## Your instructions
Search the entries below for the word "clock" and copy each line that has it.

#### Provided information

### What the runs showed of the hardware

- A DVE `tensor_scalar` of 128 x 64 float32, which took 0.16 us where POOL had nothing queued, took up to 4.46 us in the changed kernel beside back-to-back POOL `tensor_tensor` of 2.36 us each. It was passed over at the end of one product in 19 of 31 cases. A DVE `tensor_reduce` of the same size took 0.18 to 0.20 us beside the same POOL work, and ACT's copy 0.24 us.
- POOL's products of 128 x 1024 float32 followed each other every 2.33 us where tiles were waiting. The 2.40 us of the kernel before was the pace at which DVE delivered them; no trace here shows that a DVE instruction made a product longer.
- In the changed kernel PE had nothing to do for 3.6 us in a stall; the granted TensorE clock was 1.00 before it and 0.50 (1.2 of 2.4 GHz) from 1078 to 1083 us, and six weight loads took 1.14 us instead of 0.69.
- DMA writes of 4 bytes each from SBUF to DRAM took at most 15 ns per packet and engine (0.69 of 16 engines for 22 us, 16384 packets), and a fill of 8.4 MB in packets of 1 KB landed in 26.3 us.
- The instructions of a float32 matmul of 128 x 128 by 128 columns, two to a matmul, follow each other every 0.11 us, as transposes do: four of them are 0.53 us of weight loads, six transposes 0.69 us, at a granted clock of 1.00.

########

## Answer space
- In the changed kernel PE had nothing to do for 3.6 us in a stall; the granted TensorE clock was 1.00 before it and 0.50 (1.2 of 2.4 GHz) from 1078 to 1083 us, and six weight loads took 1.14 us instead of 0.69.
- The instructions of a float32 matmul of 128 x 128 by 128 columns, two to a matmul, follow each other every 0.11 us, as transposes do: four of them are 0.53 us of weight loads, six transposes 0.69 us, at a granted clock of 1.00.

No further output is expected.